3 Key Insights  - Enabling Technologies for Fusion

3 Key Insights  - Enabling Technologies for Fusion

Apr 24, 2024

In our second member Q&A session of 2024 on the 17th April, we discussed enabling technologies for fusion – what are they and what recent progress has been made. Our experts were Rajesh Maingi and Michael Ford from the Princeton Plasma Physics Laboratory (PPPL), with a focus on magnetic confinement fusion.


Rajesh and Michael spoke about how we are edging closer to realised fusion power, but that there are critical ‘game changing’ technologies which will enable fusion power plants.



Here are three key insights from the event.



1. There are 4 identified Transformative Enabling Capabilities that could be game-changers for fusion energy development

The 4 Transformative Enabling Capabilities (TECs) are:
· Advanced algorithms
· High critical-temperature superconductors
· Advanced materials
· Novel technologies in tritium fuel cycle control


And a Tier II fifth one, which is Fast flowing liquid metal plasma-facing components.



2. One important knowledge gap when it comes to building smaller magnetic confinement fusion systems is how to deal with the amount of power on the machine walls


Rajesh says: “You might be able to increase the confinement in the plasma. And basically, the confinement is—if I put heat in, how long does the plasma hold on to that heat before it leaks out? And the longer you hold on to the heat, then the less auxiliary heat that you need to put in and the smaller you can make your system because of the way that the fusion reactors work. So if you're successful at doing that, and you can create a more compact system, (if you're generating, in essence, close to the same amount of power) you end up putting more of a stress on the components on the wall.”


Fusion device designs favoured by private companies are smaller, more compact systems, so this will be an issue.


Rajesh says: “If you do nothing to mitigate the heat flux, and all of it goes to the wall, it tends to concentrate, and the numbers that you get are 500 to 1500 megawatts per meter squared—that's 50 to 150 times what we think can be handled by pristine solids like tungsten.”


He continues that if we put impurities into the plasma we can radiate power away, which is desirable for technical reasons. But it’s important to radiate power from the edge of the plasma, not the centre, because radiating power from the centre of the plasma will cool it down and slow the fusion reactions.

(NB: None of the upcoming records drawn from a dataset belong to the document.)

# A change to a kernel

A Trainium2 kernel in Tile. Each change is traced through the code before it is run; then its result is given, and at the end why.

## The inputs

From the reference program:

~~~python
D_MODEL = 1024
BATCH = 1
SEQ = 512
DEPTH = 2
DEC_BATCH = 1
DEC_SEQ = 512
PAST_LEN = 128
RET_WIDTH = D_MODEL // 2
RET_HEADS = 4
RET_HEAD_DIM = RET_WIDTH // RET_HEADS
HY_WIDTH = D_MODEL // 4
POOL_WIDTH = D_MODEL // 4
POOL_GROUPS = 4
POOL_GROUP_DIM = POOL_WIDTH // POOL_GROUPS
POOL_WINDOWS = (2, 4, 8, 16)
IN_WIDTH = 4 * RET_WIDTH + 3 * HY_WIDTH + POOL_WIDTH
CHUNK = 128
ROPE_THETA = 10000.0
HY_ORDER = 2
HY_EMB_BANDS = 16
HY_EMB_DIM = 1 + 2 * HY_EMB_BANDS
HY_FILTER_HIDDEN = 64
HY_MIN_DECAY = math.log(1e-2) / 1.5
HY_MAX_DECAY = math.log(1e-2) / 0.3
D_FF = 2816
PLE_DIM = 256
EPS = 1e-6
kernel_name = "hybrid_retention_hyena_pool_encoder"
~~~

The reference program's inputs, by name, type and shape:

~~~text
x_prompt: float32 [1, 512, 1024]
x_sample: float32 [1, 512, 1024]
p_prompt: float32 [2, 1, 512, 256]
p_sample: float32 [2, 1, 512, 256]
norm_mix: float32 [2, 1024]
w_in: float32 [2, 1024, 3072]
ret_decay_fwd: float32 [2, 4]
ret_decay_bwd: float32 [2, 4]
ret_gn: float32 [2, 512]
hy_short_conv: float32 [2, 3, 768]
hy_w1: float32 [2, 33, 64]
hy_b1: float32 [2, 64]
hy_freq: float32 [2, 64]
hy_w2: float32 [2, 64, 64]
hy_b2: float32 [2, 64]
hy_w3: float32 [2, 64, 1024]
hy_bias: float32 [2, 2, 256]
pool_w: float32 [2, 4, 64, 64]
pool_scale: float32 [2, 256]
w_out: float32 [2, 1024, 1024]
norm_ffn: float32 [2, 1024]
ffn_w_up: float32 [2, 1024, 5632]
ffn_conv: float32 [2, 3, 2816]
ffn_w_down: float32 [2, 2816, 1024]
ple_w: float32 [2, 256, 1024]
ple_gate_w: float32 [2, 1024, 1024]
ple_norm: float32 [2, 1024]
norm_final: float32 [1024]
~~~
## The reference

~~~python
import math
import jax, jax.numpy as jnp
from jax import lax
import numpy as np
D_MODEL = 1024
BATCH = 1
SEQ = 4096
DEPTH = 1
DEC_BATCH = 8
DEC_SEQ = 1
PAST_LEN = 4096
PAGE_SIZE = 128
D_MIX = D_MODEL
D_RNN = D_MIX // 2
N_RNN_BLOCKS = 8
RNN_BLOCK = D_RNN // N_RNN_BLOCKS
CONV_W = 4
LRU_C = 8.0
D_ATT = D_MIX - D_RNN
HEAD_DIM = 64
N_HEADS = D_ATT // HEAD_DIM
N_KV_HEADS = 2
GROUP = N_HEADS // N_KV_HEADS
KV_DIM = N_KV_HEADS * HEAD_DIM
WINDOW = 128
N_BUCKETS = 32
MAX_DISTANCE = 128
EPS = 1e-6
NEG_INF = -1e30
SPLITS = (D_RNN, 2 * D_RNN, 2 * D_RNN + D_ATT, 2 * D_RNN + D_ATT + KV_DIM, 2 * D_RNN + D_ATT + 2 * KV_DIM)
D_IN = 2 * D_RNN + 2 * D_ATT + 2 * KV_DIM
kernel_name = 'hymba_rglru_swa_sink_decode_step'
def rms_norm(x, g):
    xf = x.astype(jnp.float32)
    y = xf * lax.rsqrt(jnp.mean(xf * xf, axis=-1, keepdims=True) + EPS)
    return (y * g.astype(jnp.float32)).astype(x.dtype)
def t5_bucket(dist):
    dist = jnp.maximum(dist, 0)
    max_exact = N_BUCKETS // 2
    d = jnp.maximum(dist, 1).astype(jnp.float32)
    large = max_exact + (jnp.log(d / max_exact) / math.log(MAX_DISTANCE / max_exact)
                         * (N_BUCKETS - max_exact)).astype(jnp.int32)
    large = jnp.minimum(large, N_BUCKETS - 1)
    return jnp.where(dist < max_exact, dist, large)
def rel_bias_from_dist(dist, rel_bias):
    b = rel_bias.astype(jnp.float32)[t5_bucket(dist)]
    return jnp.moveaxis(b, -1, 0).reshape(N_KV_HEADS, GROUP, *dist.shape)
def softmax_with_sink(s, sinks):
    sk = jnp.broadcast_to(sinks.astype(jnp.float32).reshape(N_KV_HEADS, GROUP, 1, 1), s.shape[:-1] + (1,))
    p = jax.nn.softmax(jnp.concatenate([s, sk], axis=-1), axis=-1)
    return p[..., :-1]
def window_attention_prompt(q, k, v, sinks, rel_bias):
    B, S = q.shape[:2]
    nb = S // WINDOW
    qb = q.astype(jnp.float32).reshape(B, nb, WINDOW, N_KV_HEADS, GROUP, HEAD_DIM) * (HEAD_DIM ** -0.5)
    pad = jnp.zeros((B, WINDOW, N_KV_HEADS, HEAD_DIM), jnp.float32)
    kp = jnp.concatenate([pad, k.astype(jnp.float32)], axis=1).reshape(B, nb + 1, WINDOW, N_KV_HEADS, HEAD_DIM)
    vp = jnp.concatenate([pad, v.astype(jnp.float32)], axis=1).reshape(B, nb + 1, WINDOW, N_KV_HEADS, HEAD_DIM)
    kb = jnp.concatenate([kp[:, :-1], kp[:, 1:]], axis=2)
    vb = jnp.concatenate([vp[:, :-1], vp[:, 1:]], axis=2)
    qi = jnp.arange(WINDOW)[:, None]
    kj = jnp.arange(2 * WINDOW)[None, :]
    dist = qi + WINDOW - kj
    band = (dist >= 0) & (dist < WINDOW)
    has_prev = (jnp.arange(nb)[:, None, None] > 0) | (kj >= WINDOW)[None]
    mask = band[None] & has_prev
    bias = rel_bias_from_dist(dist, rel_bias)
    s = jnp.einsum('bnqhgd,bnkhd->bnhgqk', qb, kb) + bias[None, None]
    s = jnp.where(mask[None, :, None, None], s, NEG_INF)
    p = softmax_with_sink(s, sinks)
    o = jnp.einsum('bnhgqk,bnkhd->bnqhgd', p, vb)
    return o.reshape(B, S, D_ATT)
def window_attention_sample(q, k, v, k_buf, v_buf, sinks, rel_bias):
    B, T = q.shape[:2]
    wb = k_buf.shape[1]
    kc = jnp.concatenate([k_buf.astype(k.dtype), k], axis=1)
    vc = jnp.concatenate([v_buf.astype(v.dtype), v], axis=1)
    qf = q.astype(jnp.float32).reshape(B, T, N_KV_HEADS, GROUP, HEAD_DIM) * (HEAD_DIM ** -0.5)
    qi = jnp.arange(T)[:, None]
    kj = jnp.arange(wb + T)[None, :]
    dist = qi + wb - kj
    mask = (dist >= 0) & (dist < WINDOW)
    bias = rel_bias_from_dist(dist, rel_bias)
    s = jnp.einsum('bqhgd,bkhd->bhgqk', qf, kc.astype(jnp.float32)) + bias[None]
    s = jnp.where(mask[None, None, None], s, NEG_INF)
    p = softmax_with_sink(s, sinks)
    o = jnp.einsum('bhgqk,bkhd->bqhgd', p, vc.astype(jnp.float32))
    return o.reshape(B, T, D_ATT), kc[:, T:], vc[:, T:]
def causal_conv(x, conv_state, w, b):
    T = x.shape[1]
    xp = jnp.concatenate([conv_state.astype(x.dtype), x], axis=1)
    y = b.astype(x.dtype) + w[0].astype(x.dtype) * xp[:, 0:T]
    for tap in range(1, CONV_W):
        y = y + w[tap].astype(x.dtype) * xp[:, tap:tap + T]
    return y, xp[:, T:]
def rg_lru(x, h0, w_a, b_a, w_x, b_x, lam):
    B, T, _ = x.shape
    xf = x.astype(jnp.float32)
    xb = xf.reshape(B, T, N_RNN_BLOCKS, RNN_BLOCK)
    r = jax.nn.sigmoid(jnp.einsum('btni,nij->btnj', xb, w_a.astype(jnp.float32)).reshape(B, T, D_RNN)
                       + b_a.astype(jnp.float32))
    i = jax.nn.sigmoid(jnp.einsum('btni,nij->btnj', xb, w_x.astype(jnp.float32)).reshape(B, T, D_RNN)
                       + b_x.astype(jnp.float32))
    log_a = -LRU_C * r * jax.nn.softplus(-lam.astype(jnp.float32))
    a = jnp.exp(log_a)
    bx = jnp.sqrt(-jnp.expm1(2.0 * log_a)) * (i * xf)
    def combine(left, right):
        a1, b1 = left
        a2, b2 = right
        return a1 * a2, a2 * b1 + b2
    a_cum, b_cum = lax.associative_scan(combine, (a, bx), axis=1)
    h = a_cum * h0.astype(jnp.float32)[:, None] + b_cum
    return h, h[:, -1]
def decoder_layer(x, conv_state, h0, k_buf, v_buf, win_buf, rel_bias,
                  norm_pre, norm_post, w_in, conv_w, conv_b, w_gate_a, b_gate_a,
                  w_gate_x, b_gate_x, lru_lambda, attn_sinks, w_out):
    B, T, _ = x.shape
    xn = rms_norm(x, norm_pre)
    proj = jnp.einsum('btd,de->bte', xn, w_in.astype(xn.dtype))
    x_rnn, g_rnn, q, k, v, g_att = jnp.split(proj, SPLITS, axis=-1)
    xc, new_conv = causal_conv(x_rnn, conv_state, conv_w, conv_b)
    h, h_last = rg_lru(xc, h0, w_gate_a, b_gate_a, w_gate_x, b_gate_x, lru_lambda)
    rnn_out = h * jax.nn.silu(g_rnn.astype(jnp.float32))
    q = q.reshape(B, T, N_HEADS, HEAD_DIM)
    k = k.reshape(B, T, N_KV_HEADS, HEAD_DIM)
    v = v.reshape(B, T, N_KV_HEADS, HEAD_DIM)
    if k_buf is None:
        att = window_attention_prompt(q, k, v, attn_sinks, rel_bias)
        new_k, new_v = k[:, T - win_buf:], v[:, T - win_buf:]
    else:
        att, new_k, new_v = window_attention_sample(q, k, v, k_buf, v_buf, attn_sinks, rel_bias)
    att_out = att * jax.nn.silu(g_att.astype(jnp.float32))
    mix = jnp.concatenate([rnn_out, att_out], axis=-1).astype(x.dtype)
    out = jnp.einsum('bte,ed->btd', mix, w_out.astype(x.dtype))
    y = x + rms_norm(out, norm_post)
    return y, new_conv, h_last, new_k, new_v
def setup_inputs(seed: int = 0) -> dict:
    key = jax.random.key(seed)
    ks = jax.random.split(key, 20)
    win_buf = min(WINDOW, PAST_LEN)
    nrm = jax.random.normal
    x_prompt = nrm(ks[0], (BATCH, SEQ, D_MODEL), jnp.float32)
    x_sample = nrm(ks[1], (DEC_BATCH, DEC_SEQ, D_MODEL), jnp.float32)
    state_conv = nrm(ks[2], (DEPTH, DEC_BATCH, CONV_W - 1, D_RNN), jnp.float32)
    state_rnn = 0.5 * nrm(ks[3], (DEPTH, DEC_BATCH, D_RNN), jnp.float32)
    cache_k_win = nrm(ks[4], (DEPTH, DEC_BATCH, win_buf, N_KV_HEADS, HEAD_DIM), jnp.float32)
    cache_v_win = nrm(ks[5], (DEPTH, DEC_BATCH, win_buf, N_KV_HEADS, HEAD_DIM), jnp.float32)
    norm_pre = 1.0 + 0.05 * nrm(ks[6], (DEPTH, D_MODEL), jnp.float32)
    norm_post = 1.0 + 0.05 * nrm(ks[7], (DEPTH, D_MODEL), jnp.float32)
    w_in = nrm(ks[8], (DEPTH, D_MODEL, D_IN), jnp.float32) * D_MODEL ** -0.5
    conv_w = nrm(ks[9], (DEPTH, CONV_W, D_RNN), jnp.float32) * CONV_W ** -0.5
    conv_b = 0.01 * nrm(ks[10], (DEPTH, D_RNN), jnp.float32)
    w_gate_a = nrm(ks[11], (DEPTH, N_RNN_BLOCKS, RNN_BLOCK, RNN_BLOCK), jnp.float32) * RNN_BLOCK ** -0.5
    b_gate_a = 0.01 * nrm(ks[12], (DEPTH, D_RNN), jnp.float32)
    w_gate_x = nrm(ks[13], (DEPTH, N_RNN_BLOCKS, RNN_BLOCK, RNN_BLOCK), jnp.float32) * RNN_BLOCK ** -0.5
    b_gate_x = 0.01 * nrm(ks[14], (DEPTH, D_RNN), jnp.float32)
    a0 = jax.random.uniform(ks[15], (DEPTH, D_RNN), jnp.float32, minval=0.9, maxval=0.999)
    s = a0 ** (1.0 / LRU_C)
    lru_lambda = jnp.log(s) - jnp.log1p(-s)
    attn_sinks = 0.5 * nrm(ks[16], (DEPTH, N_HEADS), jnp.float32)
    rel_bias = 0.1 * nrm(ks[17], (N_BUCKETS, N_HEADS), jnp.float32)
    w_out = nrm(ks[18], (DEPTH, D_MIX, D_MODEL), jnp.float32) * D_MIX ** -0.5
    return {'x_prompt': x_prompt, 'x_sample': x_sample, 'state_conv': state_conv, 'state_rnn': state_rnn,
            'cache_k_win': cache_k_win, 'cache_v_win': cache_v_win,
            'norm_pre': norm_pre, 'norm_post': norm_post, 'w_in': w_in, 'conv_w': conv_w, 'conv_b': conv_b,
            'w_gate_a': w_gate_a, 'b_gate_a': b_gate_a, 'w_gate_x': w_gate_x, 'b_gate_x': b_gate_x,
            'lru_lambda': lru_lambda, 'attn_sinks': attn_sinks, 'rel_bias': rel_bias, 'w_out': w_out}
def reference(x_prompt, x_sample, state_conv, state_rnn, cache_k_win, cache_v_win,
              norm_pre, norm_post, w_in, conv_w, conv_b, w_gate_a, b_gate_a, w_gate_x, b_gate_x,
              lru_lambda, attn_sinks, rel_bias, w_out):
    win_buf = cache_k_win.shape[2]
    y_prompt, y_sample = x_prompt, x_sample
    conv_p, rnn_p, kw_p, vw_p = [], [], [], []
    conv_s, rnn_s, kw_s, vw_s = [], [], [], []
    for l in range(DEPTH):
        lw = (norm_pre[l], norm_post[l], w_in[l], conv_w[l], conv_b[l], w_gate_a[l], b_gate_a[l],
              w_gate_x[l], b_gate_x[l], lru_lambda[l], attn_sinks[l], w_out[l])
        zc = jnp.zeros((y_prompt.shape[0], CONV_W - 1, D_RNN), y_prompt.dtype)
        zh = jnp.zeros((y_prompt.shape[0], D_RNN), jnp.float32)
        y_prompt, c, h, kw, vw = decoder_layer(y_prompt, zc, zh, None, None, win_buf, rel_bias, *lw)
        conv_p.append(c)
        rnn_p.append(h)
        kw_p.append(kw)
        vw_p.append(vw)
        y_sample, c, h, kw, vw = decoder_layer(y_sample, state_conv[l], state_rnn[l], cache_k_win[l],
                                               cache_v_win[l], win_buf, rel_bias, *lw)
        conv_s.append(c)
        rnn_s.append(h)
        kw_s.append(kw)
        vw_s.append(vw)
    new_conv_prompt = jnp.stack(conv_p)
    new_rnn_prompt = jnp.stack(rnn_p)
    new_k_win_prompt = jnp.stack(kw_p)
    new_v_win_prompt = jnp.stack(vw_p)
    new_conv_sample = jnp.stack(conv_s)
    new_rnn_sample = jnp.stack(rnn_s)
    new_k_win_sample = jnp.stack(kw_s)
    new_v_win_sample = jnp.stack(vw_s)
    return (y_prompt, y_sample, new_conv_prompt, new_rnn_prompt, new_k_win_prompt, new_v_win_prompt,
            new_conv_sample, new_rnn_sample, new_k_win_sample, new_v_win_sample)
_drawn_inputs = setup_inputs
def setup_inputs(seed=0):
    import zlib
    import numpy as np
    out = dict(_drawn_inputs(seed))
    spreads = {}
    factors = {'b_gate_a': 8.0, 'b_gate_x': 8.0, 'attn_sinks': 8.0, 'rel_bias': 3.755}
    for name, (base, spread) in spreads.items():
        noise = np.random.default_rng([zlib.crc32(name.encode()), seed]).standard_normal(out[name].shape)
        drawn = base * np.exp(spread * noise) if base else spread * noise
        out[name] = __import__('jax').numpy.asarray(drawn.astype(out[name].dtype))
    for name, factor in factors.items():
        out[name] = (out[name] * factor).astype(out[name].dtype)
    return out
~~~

“So the question is,” asks Rajesh, “how much [impurity] do you have to put in? And can you have a self-consistent system that lets you generate the power in the core and radiate the power in the edge, and it all hangs together? We call this a core-edge integration problem. And that's what I think is one of the biggest challenges that we've got in fusion.”




3. There is potential to use AI and machine learning to accelerate materials selection and development for fusion


Mike talked about the Workshop for Applied Nuclear Data Activities (WANDA)—a US led effort that tries to collect the data on all materials testing, with a heavy emphasis on radiation effects. Most of their efforts so far have been tied to fission and space, but this year’s workshop was all about nuclear data for fusion.


According to Mike, an assessment from WANDA was that “there is an avenue for taking some of our understanding, that came from prior tests, and perhaps accelerating the pace of the development and understanding through use of AI/ML. But ultimately, it's still going to require some experimental validation and test that we're going to have to have.”


Mike relayed that people within the nuclear data community felt that there were test devices around the world that could be brought to bear to help accelerate the pace of experimentation in this area.


They couldn't do testing with 14 MeV fusion neutrons, but, says Mike, “there are other, more limited, testing that you could do to get some idea that would be a pointer, and then you could apply these AI/ML methods to say which things could I perhaps work with as my first generation.”


It's likely that companies will follow a generational way of development for fusion devices—starting with materials that scientists think would be the best to use today, and building with those materials with an understanding that there’ll be subsequent, improved, generations as more data is collected and understanding increases.


“That's the method I think we're going to have to follow,” says Mike. “Because if we wait until we have absolute certainty that the material is going to last for, you know, 30 years, we'll wait 30 years to build anything, and we can't do that. So we should build early, test, maybe accept the lower availability.”


And finally…


Rajesh and Mike stated that we are closer to fusion than ever before: “harnessing fusion energy is now within reach more than ever, this is due to continuous worldwide public efforts and… ‘exploding’ private efforts.” But transformative enabling capabilities can accelerate the progress to fusion energy realisation and there should be continued focusing of resources in these areas for further progress.